In summary, the present study systematically elucidates the dielectric properties of the MO monolayers and establishes a complete dielectric spectrum spanning low-frequency ionic polarization to high-frequency electronic polarization, which provides an essential theoretical foundation and direct guidance for their potential applications. These monolayers adopt the same crystal structure as h-BN and are therefore well suited for the fabrication of sliding ferroelectric devices. The distinct dielectric responses of CdO monolayers, including strong ionic and electronic dielectric responses among the series, are advantageous for serving as high-κ gate dielectrics in field-effect transistors and enhancing light confinement in nanophotonic devices. In contrast, the weak dielectric screening exhibited by wide-bandgap BeO and MgO monolayers is beneficial for enhancing the tunneling electroresistance in ferroelectric tunnel junctions. In addition, the broad coverage of absorption edges from the deep-ultraviolet (BeO) to the near-infrared (CdO) makes these materials promising candidates for broadband photodetection.

4. Conclusions

We studied the broadband dielectric response of five MO monolayers (BeO, MgO, CaO, ZnO, and CdO) from ionic to electronic polarization using DFPT and GW₀ + BSE calculations. In the low-frequency regime, all monolayers exhibit a typical 2D polar feature that LO–TO degeneracy at the Γ point accompanied by a V-shaped nonanalytic LO phonon dispersion. With increasing metal atomic number, phonon softening is observed. Simultaneously, the Born effective charges increase from 1.97 e (Be) to 3.05 e (Cd). This trend originates from the evolving d-orbital hybridization: negligible p–d interaction in Be/Mg, significant participation of low-lying unoccupied 3d states in Ca, and strong p–d hybridization from filled d¹⁰ configurations in Zn and Cd. This cooperative interplay between phonon softening, reduced mass, and unit cell area, coupled with enhanced dynamical charge transfer, strengthens the ionic contribution across the series. In the high-frequency regime, the GW₀ quasiparticle band gap decreases from 8.5 eV (BeO) to 2.4 eV (CdO), driving a pronounced redshift of the optical dielectric function from the deep-ultraviolet to the near-infrared. CdO exhibits the strongest electronic polarization among five monolayers, manifested in its highest optical dielectric constant (2.68, roughly twice that of others) and largest static refractive index (1.64), arising from the combined large spectral weight and high intensity of its lowest-energy excitonic resonance.

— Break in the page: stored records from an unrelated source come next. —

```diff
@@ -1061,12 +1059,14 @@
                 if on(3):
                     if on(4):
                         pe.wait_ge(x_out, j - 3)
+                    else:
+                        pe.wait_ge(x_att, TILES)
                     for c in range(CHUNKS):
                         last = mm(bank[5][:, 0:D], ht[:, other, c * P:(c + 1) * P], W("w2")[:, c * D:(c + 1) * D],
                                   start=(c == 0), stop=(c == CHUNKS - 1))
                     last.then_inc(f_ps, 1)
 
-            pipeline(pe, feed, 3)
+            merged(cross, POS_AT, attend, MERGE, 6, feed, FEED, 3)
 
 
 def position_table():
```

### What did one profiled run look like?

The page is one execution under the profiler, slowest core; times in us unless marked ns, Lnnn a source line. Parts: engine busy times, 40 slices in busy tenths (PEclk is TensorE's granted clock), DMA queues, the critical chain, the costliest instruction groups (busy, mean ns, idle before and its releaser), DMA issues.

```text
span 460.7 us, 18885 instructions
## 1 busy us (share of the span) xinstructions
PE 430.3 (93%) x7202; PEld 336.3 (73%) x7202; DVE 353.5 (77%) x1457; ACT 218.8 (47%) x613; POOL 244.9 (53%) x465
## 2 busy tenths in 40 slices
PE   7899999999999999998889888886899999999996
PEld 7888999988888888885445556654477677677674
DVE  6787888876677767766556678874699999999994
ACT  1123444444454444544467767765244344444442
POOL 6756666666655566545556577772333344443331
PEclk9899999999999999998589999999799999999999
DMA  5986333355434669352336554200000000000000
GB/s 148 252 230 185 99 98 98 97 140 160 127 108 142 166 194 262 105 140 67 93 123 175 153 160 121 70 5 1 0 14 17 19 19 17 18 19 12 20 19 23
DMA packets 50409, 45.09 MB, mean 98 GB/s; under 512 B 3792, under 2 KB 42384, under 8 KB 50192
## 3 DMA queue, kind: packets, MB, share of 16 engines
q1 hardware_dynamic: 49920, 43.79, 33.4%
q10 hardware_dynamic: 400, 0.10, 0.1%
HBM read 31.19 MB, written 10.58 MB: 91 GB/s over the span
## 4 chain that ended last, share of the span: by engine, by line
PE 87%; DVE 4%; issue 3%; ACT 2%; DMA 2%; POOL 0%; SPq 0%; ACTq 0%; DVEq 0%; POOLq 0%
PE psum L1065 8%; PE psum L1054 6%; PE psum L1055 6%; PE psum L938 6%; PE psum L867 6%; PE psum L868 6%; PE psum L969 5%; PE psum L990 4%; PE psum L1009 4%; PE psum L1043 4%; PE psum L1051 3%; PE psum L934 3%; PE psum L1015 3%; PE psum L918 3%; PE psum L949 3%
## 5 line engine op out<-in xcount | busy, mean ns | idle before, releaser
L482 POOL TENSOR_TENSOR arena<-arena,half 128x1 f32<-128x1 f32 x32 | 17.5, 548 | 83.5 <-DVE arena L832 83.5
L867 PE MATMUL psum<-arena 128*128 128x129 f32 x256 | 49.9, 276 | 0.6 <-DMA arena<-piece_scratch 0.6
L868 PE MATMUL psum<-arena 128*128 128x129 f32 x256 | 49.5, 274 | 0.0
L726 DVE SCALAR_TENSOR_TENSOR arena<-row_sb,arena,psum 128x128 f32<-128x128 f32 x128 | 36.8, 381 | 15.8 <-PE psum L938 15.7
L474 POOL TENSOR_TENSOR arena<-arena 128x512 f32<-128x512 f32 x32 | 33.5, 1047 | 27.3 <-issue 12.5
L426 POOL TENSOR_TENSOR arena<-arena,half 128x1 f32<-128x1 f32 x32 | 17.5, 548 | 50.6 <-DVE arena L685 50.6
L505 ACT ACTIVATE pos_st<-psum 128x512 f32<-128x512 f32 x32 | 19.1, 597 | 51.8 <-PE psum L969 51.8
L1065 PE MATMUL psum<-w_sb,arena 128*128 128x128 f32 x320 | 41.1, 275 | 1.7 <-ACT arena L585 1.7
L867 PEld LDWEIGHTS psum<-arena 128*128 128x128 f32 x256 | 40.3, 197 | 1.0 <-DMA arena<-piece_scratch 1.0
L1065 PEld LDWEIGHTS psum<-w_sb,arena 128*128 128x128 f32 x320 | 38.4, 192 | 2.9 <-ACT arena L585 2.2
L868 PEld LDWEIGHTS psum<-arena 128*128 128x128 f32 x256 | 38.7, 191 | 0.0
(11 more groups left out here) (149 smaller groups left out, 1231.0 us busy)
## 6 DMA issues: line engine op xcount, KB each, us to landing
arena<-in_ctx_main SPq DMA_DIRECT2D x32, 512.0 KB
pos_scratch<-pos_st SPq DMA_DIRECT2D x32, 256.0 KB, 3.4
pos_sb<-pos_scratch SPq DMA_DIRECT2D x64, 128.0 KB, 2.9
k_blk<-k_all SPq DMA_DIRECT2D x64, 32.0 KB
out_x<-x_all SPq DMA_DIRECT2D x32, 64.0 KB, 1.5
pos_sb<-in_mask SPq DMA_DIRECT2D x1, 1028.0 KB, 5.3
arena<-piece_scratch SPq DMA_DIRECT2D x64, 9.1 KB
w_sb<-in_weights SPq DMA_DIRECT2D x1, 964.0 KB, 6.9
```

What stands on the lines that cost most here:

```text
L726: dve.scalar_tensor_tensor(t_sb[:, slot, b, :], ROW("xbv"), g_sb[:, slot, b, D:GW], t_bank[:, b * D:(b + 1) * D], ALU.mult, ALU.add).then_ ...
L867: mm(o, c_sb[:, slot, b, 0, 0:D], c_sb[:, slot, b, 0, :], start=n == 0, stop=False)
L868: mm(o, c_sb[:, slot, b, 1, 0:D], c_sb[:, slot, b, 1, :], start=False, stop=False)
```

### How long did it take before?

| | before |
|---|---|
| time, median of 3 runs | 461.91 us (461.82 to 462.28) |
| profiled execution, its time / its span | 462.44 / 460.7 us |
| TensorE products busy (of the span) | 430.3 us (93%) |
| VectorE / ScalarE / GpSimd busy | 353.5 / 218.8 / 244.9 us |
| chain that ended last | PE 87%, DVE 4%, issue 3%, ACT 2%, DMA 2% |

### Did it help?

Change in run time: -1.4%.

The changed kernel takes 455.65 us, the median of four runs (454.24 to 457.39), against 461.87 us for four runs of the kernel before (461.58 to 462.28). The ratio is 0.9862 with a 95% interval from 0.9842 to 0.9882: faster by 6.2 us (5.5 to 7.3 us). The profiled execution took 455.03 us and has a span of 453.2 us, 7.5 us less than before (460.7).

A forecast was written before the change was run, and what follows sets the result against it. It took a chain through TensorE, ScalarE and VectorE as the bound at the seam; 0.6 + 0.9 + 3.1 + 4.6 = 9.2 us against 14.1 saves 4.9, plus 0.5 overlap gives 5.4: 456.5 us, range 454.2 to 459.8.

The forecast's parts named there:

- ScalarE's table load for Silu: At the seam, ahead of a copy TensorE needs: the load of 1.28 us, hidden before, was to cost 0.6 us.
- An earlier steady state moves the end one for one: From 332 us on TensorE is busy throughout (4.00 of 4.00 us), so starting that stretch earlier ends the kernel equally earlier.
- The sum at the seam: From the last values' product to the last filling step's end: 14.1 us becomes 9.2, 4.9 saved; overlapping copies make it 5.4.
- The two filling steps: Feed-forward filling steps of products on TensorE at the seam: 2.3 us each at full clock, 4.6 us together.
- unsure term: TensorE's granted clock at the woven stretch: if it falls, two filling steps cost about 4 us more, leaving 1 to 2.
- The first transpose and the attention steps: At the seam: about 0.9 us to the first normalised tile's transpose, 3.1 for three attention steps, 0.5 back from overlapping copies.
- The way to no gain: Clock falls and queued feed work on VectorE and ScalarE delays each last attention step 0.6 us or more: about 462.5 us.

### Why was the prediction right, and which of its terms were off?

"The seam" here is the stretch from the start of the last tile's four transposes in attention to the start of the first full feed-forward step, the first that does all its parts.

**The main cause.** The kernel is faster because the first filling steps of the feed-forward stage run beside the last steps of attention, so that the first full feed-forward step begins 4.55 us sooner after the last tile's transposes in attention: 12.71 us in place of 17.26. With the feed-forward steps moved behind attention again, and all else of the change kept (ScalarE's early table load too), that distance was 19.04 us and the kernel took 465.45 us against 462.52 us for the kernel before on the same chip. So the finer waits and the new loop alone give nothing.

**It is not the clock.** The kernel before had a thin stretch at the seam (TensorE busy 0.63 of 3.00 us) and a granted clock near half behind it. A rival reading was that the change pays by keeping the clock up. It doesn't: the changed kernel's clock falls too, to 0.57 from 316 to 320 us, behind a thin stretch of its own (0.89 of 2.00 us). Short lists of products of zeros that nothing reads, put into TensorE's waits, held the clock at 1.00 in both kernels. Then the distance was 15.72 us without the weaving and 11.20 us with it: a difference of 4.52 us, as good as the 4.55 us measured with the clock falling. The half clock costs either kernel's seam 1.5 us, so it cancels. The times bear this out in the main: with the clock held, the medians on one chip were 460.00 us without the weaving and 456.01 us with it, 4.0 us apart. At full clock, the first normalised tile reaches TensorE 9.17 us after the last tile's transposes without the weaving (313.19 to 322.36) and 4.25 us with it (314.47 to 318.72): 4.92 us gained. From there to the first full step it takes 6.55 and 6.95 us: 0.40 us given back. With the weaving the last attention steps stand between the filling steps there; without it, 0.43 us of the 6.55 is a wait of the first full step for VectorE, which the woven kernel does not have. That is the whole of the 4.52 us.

Interestingly, the dominant peak intensity in ${\epsilon }_1(\omega )$ and ${\epsilon }_2(\omega )$ exhibits opposite trends between the two groups: it decreases monotonically across Group IIA due to reduced M–O orbital overlap, whereas within Group IIB, CdO surpasses ZnO owing to stronger p–d repulsion. These results establish a complete broadband dielectric spectrum for 2D MO monolayers, offering theoretical guidance for polarization engineering and the rational design of 2D ferroelectric devices.